Wanda, our neighbor, out feuding again with Andy,
her neighbor. His apple trees stop the sun
from reaching her strawberry patch; her ivy's
inching toward his prize flowers. Andy keeps
a fine lawn, I can't argue the fact, for
I've seen him weed through a thunderstorm.
I've seen him drop a trapped squirrel, alive,
over the side of the pool he eases into
each afternoon, because he always said
he'd rather drown than burn.
                                                           I'd rather burn.


II.

How you tell apart those who own from those who rent
here on Roosevelt: One, they're white,
                                                                          with, Two,
fenced-in yards.


III.

Repetition, say, for instance, a scent
that drifts through once a day (meaning
discharge from a plant outside of town,
unseen, headed west with the river,
which is as fast a route as it is deep and near.
I hear that you can fish in it if you want.
If I were you, I'd try not to eat what I caught.)


IV.

...She found him on his side, his
open hand reaching for an unreachable hose...


V.

Dana, fleet of foot, passed once
around her house and school, caught
a light at Roosevelt and Sherman Avenue,
and so she stayed in stride
until she reached Riverside Road,
then dropped with a pathway under the street
and welcomed the pale scent of river
seeping into her nose.


VI.

To date: paper airplanes and a wind-up race car,
a dustpan, a hat, and a muddy two-wheeled tricycle.

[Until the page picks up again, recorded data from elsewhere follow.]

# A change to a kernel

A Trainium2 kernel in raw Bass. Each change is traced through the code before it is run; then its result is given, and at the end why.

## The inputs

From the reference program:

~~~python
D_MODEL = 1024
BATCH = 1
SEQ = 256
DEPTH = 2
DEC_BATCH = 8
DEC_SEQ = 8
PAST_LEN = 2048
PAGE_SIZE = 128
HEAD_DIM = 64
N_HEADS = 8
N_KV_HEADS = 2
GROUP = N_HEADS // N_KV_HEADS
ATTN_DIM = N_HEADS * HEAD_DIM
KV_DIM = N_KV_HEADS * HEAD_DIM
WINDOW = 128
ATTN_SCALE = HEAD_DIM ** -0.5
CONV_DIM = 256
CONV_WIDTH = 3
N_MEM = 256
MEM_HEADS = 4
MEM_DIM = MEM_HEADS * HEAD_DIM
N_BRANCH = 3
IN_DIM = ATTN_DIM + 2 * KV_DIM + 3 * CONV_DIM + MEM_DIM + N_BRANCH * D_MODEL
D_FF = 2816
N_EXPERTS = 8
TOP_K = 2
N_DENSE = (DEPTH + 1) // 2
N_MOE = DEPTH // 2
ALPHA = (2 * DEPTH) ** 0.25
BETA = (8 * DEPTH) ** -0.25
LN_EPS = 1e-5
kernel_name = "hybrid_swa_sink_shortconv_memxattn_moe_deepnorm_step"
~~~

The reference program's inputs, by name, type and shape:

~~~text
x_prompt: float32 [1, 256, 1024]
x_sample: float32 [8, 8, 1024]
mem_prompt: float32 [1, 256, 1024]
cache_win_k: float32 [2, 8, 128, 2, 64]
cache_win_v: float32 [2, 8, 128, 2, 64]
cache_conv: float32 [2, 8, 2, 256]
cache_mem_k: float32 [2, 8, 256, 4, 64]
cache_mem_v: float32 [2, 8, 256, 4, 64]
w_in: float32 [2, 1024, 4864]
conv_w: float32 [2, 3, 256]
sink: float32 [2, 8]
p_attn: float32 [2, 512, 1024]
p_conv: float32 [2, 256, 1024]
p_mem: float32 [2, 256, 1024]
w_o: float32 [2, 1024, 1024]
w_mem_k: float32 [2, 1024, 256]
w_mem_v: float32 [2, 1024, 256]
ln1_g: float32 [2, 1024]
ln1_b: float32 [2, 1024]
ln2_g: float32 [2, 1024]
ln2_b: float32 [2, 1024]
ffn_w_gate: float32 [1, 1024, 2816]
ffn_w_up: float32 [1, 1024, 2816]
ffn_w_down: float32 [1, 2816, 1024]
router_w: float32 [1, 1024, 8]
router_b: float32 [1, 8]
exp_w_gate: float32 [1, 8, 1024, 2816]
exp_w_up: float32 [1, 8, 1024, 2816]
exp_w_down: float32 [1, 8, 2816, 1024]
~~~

I hold on to all mine; Wanda throws her catches back.


VII.

So his apple trees keep the sun
from reaching her strawberry patch
and her ivy's inching toward
his flowers. I'd kill him, I think,
but winter arrives here soon.
Plus there's a war on again. Each evening
at six, dropped bombs test the limits
of every sound-system on the block.

 

 

____

Each of these poems is an anagram of its source text. All of the letters of the source text have been used, once and only once, in the composition of the corresponding poem. No letters have been added and no letters have been left out. Many of the sources are familiar works by familiar authors, and I have indicated below each poem the text used. Unless otherwise indicated, titles, epigraphs, section numbers, and section headings are not to be considered part of the anagram.

FROM THE DESK... is an anagram of W.C. Williams's "Spring and All," and "This Is Just to Say."

7 FALSE STARTS... is an anagram of the body and title of W.H. Auden's "The Unknown Citizen."